* **WHAT IS EXPECTED**: In the entries below, find every line holding the string "pool" and collect it.

* **ENTRIES PROVIDED**:
________________________

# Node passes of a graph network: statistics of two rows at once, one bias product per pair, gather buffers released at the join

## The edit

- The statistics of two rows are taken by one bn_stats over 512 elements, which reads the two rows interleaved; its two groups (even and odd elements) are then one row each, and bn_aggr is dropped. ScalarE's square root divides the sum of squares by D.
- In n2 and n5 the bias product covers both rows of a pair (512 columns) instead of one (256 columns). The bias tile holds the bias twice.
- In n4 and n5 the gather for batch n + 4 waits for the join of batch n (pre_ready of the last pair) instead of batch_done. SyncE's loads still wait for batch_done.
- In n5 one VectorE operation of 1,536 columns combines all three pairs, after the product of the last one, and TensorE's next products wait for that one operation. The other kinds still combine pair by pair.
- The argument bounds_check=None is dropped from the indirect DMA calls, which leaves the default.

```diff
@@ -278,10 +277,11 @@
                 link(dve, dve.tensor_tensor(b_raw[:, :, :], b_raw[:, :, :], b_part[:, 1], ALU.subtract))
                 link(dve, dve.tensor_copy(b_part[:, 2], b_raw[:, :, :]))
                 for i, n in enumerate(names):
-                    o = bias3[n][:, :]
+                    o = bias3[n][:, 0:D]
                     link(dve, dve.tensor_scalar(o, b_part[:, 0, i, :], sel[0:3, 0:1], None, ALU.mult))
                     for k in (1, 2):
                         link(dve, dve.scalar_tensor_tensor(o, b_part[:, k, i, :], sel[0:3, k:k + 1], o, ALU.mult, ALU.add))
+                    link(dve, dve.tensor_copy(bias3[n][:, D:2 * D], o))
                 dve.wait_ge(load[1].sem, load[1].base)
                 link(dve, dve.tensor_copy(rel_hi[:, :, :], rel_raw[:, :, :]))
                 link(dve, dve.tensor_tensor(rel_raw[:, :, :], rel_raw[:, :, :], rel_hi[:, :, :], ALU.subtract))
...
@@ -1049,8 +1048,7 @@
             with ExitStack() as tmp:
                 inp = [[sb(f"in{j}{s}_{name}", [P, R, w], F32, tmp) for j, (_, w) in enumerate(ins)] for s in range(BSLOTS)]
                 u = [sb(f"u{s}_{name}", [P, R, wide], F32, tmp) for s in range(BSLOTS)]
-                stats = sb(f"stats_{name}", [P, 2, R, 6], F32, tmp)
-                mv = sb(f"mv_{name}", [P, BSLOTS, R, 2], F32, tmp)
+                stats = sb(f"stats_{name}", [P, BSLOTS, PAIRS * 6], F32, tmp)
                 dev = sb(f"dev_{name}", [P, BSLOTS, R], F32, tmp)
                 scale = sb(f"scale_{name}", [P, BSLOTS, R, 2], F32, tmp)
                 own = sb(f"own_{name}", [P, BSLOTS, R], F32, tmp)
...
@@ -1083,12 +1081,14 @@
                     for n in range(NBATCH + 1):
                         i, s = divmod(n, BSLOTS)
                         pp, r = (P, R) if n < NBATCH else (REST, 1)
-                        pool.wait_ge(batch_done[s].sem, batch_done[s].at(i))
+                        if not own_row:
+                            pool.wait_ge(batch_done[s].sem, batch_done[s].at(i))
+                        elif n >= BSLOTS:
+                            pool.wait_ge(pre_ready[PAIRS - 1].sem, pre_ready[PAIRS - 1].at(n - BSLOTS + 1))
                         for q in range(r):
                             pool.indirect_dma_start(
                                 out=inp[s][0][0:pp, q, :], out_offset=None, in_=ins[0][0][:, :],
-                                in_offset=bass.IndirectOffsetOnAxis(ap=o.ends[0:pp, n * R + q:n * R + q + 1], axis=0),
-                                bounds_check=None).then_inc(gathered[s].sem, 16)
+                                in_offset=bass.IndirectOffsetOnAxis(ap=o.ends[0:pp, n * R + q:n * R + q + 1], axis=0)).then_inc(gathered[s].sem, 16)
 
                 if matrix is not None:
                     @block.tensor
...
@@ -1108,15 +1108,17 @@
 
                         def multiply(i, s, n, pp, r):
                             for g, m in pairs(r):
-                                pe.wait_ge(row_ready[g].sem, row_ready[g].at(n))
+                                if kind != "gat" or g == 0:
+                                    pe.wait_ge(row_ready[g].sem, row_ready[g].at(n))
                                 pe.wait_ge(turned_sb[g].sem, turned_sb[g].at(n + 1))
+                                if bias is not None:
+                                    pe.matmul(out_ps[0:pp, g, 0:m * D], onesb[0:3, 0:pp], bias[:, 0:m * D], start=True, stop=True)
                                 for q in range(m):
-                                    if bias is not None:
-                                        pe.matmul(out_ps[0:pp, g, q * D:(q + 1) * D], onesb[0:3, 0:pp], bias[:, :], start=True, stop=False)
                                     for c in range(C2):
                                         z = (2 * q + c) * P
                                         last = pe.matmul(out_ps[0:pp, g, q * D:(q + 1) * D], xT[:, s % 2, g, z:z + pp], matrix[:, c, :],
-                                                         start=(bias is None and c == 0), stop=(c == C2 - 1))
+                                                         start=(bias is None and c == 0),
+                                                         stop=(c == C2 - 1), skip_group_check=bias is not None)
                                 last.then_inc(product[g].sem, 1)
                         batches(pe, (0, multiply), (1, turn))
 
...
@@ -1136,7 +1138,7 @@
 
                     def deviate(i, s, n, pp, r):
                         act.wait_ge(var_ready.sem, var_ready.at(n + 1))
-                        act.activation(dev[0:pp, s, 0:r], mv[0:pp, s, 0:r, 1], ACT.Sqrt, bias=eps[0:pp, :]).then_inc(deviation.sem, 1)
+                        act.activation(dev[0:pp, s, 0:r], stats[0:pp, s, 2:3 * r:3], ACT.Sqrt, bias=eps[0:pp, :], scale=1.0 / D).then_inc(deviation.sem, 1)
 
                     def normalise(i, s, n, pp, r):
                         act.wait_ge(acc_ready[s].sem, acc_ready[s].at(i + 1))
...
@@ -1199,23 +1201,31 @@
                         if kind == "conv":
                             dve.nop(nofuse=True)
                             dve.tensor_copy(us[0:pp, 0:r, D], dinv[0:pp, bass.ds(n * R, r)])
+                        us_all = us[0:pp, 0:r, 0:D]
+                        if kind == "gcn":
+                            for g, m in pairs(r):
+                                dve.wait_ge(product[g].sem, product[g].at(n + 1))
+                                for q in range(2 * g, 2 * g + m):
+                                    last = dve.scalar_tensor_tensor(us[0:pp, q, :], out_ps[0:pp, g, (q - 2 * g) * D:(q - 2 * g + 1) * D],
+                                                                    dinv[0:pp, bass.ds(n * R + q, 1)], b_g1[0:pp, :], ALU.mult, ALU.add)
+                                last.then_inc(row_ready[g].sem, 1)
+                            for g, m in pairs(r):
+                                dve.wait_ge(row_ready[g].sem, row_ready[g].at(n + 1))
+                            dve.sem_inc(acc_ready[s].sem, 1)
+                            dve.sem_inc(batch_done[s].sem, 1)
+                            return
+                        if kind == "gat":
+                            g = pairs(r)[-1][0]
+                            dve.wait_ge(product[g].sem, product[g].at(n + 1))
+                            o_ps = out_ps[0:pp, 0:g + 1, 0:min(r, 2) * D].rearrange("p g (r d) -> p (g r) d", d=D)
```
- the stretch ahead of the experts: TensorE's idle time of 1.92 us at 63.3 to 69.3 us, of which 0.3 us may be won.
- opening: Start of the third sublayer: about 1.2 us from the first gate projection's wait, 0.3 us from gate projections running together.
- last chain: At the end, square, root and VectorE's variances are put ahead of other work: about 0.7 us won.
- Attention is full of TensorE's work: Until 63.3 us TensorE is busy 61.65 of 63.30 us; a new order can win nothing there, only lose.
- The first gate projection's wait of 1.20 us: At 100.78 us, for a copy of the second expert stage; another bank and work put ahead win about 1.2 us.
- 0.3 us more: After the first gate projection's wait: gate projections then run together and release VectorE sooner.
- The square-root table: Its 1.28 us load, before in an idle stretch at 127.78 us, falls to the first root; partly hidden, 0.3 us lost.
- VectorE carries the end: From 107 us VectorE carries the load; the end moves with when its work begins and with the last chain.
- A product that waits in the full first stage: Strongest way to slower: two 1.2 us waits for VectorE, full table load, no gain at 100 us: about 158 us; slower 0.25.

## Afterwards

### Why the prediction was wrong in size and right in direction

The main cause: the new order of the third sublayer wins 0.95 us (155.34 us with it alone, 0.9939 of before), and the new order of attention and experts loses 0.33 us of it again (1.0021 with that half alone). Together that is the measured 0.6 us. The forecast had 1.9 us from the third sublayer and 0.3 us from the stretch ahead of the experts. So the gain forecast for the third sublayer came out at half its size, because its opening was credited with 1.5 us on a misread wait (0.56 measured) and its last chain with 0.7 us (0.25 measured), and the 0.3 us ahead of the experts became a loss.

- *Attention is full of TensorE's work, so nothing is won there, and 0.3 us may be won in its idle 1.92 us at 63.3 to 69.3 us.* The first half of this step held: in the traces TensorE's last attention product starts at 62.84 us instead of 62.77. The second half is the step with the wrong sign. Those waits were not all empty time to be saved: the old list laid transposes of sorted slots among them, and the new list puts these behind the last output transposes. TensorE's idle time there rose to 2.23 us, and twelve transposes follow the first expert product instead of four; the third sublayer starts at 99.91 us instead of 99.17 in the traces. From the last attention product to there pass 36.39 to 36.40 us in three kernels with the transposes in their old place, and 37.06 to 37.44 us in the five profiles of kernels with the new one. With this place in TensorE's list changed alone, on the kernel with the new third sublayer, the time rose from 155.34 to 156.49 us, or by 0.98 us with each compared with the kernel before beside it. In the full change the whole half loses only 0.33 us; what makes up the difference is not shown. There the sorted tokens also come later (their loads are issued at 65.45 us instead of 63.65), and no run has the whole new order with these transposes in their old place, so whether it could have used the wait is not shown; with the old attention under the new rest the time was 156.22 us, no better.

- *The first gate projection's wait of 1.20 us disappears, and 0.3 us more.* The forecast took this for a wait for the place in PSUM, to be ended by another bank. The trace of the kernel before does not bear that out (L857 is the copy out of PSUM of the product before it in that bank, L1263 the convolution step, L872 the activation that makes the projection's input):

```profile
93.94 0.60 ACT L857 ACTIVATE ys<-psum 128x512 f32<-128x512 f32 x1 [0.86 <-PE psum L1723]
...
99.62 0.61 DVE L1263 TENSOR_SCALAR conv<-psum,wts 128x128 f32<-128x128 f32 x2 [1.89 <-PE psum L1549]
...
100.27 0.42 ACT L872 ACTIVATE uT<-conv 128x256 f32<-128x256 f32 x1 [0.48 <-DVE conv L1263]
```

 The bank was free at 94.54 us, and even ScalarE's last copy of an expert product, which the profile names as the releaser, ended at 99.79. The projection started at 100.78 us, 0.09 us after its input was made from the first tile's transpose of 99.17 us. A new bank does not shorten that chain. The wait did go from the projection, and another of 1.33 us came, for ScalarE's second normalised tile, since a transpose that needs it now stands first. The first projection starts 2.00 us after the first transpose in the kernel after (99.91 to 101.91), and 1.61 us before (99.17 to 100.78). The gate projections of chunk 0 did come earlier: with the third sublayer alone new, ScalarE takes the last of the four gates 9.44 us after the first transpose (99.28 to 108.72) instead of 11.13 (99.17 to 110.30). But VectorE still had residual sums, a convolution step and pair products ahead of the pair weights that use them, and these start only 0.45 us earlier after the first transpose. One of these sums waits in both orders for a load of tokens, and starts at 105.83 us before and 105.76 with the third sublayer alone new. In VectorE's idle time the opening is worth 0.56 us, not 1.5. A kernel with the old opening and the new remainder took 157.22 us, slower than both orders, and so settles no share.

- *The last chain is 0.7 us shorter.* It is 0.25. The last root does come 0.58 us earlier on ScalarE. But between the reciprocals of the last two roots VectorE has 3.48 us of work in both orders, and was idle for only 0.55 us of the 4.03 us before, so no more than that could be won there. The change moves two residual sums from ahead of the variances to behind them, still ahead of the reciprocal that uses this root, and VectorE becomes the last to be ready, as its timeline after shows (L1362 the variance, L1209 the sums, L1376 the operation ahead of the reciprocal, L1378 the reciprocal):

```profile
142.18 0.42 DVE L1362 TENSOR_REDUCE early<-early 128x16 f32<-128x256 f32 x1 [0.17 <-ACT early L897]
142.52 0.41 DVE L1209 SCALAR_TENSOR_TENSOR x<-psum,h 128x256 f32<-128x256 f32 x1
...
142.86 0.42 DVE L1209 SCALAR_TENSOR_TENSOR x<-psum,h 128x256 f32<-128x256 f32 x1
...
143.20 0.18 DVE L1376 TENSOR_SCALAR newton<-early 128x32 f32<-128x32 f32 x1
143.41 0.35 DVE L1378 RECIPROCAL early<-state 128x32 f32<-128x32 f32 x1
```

________________________

* **WRITTEN REPLY**:
-                        pool.wait_ge(batch_done[s].sem, batch_done[s].at(i))
+                            pool.wait_ge(batch_done[s].sem, batch_done[s].at(i))
+                            pool.wait_ge(pre_ready[PAIRS - 1].sem, pre_ready[PAIRS - 1].at(n - BSLOTS + 1))
                             pool.indirect_dma_start(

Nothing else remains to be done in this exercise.